Mussie rivendica il ruolo svolto dalle tante ong nel mediterraneo che si occupano oltretutto di porre un freno al far west in atto nella gestione dell’emergenza. Tra gli spari dei trafficanti e gli abbordaggi della guardia costiera libica (come è successo per esempio a Medici senza frontiere), tra i tempi di salvataggio che a volte rischiano di essere eccessivamente lunghi e le numerose omissioni di soccorso che portano alla catastrofe infatti, la situazione necessita di un’attento monitoraggio e coordinamento.

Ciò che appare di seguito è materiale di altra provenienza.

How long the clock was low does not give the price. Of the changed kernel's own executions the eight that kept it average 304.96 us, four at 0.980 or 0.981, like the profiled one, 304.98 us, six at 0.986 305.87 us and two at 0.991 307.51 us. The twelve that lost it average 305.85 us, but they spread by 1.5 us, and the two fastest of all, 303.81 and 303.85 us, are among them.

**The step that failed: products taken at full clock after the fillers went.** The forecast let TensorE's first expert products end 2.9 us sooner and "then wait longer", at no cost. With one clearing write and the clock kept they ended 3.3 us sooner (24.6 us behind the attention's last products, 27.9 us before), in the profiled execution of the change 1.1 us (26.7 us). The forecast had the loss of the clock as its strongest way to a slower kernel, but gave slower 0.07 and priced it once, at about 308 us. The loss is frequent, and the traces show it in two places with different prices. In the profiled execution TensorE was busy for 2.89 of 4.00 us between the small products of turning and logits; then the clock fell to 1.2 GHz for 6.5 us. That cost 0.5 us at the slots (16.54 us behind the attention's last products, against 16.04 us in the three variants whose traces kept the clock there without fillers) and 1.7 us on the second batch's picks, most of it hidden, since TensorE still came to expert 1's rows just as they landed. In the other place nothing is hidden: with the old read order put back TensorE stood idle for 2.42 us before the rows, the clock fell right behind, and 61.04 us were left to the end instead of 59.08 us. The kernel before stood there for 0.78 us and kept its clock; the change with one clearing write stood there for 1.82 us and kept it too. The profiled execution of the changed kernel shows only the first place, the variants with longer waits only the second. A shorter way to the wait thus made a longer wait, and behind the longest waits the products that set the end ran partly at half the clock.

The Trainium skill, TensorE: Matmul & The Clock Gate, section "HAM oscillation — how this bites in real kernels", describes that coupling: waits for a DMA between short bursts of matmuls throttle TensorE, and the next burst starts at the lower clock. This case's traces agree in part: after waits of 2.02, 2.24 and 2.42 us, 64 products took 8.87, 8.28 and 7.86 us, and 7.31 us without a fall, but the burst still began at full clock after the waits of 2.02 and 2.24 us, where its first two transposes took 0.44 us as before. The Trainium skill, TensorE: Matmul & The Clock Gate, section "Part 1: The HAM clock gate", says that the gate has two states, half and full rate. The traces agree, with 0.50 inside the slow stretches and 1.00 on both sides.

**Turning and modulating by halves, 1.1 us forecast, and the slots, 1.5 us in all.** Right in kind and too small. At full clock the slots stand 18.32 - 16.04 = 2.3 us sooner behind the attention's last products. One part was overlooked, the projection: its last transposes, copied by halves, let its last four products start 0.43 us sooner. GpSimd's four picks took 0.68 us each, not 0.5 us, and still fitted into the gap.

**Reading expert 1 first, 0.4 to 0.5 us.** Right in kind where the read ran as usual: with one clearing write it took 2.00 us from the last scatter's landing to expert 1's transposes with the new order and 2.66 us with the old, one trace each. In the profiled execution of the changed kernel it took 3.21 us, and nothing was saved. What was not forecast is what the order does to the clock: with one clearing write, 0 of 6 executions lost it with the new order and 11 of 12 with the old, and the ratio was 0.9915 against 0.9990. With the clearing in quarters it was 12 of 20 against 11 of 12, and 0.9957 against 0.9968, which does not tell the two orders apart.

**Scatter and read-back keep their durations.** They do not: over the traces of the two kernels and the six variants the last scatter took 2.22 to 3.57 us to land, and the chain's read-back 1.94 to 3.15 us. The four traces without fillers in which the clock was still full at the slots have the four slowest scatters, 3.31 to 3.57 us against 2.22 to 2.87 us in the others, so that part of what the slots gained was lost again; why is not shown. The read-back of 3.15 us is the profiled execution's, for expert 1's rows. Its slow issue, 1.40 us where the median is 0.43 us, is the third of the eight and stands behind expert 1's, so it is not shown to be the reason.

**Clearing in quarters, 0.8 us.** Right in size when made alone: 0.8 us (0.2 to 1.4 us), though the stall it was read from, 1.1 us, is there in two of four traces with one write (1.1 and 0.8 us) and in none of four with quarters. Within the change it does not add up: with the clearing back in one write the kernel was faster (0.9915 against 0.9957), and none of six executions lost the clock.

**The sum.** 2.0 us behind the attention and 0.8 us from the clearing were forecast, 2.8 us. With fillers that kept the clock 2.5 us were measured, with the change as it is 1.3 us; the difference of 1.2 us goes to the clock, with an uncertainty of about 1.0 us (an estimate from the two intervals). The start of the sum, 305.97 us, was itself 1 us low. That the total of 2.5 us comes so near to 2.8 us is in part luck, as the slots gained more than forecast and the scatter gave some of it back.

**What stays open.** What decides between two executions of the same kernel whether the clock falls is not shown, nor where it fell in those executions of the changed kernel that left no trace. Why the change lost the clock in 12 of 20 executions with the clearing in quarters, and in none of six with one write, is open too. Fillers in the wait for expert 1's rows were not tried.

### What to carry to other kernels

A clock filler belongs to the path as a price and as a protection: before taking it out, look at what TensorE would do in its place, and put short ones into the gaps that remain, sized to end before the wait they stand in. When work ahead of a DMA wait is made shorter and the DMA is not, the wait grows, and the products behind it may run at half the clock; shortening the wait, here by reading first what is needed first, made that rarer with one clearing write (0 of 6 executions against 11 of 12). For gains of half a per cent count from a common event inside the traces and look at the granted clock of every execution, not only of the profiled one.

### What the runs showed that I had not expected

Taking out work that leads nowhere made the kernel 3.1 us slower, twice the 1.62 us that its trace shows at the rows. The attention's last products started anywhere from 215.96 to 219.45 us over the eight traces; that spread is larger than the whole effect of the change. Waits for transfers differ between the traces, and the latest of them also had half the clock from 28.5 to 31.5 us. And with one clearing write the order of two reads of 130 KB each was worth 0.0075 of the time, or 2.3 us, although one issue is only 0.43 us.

“La verità, nient’altro che la verità”.

La battaglia innescata da Frontex solleva una questione non poco rilevante: è possibile che le ong siano di ostacolo alle autorità preposte all’aiuto, creando più danni che altro? La risposta, oltre ad essere uno scontato “no”, parte da un fatto inquietante e inequivocabile: stando a dati recenti infatti, solo negli ultimi dodici mesi il numero record di vittime del mediterraneo si attesta intorno alle 4800.

Avviando quindi da questo dato un’analisi sulla questione dell’immigrazione, le indagini della procura di Catania hanno attestato una semplice crescita delle organizzazioni umanitarie attive in mare (e se la solidarietà viene giudicata male, poveri noi). Inoltre, ciò che colpisce (come dato di fatto inequivocabile) è il presupposto secondo cui le procedure di soccorso attivate dalle ong in questione sembrano essere di assoluta rilevanza per colmare il vuoto lasciato dalla chiusura dell’operazione Mare Nostrum (il sostituto Triton si occupa solamente della frontiera marittima). Questa già complessa situazione è amplificata poi da alcune istituzioni europee che, in un consapevole/colpevole atteggiamento di chiusura, auspicano alla soluzione del blocco navale, condannando così gli operatori del mare ad un lavoro doppiamente faticoso.

Regime di dubbiocrazia?

Finalmente l’estenuante ricerca della verità sembra aver portato ad una conclusione: per quanto una notizia possa essere giudicata veritiera in base all’autorevolezza della fonte (e qui si parla del Financial Times e di un’agenzia Europea) è fin troppo facile e dannoso strumentalizzarla per aumentare il consenso politico, finanziare una propaganda del terrore e instaurare un regime di “dubbiocrazia“. Per ciò che riguarda quindi il video pubblicato poche settimane fa su YouTube  dal blogger Luca Donadel, in cui secondo il suo parere “professionale (?)” riuscirebbe ad “incastrare” le ong complici di prelevare i migranti sulle coste della Libia, a chi crede ad un sistema che potrebbe essere falsato e si appiglia al classico ritornello “le immagini valgono più di mille parole”, la giustizia risponde che la legge rimane l’ultimo baluardo di autenticità.